* What you need to do
For each line in the data below, write an exact copy.

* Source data

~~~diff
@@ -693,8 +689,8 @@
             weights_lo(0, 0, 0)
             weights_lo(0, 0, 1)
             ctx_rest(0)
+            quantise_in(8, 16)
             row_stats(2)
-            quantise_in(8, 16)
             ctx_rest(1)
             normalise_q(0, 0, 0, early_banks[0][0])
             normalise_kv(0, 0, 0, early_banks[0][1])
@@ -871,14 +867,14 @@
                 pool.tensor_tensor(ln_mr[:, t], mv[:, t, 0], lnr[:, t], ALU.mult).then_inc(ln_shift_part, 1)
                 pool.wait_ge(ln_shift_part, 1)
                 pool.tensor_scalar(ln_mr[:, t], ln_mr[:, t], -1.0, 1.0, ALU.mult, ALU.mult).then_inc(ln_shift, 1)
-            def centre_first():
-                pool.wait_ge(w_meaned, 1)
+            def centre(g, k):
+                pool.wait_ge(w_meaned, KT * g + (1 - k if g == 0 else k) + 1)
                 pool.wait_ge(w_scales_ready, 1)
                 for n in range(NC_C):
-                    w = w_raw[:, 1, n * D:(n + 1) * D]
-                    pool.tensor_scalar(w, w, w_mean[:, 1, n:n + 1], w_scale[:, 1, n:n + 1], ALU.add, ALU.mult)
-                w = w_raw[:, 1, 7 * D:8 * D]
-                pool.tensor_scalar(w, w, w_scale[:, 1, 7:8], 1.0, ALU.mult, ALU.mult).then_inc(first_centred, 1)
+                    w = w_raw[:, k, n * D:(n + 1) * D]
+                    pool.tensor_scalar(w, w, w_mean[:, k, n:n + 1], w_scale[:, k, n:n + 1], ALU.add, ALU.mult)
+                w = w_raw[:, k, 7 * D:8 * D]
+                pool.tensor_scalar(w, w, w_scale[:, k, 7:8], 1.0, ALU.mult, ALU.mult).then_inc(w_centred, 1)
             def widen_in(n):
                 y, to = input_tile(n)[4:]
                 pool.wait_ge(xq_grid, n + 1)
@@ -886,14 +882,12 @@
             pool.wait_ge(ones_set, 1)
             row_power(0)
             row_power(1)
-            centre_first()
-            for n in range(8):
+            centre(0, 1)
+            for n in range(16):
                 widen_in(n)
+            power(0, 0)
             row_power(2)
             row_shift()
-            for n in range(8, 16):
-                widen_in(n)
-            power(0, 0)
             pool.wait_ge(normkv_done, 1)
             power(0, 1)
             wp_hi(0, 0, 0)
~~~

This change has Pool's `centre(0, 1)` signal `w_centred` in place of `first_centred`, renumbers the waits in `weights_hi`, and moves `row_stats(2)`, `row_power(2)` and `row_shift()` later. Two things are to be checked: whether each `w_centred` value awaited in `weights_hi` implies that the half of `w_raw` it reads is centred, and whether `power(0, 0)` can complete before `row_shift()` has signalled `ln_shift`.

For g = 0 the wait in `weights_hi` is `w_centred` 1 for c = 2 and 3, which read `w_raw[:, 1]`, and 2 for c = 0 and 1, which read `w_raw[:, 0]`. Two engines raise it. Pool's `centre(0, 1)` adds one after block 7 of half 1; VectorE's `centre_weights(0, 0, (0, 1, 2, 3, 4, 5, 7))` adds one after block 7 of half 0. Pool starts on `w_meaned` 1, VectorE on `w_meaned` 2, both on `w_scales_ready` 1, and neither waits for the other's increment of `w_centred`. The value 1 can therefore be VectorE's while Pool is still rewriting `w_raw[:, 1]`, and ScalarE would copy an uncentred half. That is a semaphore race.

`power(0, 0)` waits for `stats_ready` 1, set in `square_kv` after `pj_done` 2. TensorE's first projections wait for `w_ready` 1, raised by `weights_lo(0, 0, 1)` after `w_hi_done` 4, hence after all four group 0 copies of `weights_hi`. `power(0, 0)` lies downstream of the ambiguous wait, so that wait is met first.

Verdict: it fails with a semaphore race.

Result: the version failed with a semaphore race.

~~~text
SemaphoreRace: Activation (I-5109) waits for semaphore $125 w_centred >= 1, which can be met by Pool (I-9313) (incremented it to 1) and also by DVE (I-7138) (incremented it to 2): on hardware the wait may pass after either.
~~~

* Finished task
~~~diff
@@ -693,8 +689,8 @@
             weights_lo(0, 0, 0)
             weights_lo(0, 0, 1)
             ctx_rest(0)
+            quantise_in(8, 16)
             row_stats(2)
-            quantise_in(8, 16)
             ctx_rest(1)
             normalise_q(0, 0, 0, early_banks[0][0])
             normalise_kv(0, 0, 0, early_banks[0][1])
@@ -871,14 +867,14 @@
                 pool.tensor_tensor(ln_mr[:, t], mv[:, t, 0], lnr[:, t], ALU.mult).then_inc(ln_shift_part, 1)
                 pool.wait_ge(ln_shift_part, 1)
                 pool.tensor_scalar(ln_mr[:, t], ln_mr[:, t], -1.0, 1.0, ALU.mult, ALU.mult).then_inc(ln_shift, 1)
-            def centre_first():
-                pool.wait_ge(w_meaned, 1)
+            def centre(g, k):
+                pool.wait_ge(w_meaned, KT * g + (1 - k if g == 0 else k) + 1)
                 pool.wait_ge(w_scales_ready, 1)
                 for n in range(NC_C):
-                    w = w_raw[:, 1, n * D:(n + 1) * D]
-                    pool.tensor_scalar(w, w, w_mean[:, 1, n:n + 1], w_scale[:, 1, n:n + 1], ALU.add, ALU.mult)
-                w = w_raw[:, 1, 7 * D:8 * D]
-                pool.tensor_scalar(w, w, w_scale[:, 1, 7:8], 1.0, ALU.mult, ALU.mult).then_inc(first_centred, 1)
+                    w = w_raw[:, k, n * D:(n + 1) * D]
+                    pool.tensor_scalar(w, w, w_mean[:, k, n:n + 1], w_scale[:, k, n:n + 1], ALU.add, ALU.mult)
+                w = w_raw[:, k, 7 * D:8 * D]
+                pool.tensor_scalar(w, w, w_scale[:, k, 7:8], 1.0, ALU.mult, ALU.mult).then_inc(w_centred, 1)
             def widen_in(n):
                 y, to = input_tile(n)[4:]
                 pool.wait_ge(xq_grid, n + 1)
@@ -886,14 +882,12 @@
             pool.wait_ge(ones_set, 1)
             row_power(0)
             row_power(1)
-            centre_first()
-            for n in range(8):
+            centre(0, 1)
+            for n in range(16):
                 widen_in(n)
+            power(0, 0)
             row_power(2)
             row_shift()
-            for n in range(8, 16):
-                widen_in(n)
-            power(0, 0)
             pool.wait_ge(normkv_done, 1)
             power(0, 1)
             wp_hi(0, 0, 0)
~~~

This change has Pool's `centre(0, 1)` signal `w_centred` in place of `first_centred`, renumbers the waits in `weights_hi`, and moves `row_stats(2)`, `row_power(2)` and `row_shift()` later. Two things are to be checked: whether each `w_centred` value awaited in `weights_hi` implies that the half of `w_raw` it reads is centred, and whether `power(0, 0)` can complete before `row_shift()` has signalled `ln_shift`.

For g = 0 the wait in `weights_hi` is `w_centred` 1 for c = 2 and 3, which read `w_raw[:, 1]`, and 2 for c = 0 and 1, which read `w_raw[:, 0]`. Two engines raise it. Pool's `centre(0, 1)` adds one after block 7 of half 1; VectorE's `centre_weights(0, 0, (0, 1, 2, 3, 4, 5, 7))` adds one after block 7 of half 0. Pool starts on `w_meaned` 1, VectorE on `w_meaned` 2, both on `w_scales_ready` 1, and neither waits for the other's increment of `w_centred`. The value 1 can therefore be VectorE's while Pool is still rewriting `w_raw[:, 1]`, and ScalarE would copy an uncentred half. That is a semaphore race.

`power(0, 0)` waits for `stats_ready` 1, set in `square_kv` after `pj_done` 2. TensorE's first projections wait for `w_ready` 1, raised by `weights_lo(0, 0, 1)` after `w_hi_done` 4, hence after all four group 0 copies of `weights_hi`. `power(0, 0)` lies downstream of the ambiguous wait, so that wait is met first.

Verdict: it fails with a semaphore race.

Result: the version failed with a semaphore race.

~~~text
SemaphoreRace: Activation (I-5109) waits for semaphore $125 w_centred >= 1, which can be met by Pool (I-9313) (incremented it to 1) and also by DVE (I-7138) (incremented it to 2): on hardware the wait may pass after either.
~~~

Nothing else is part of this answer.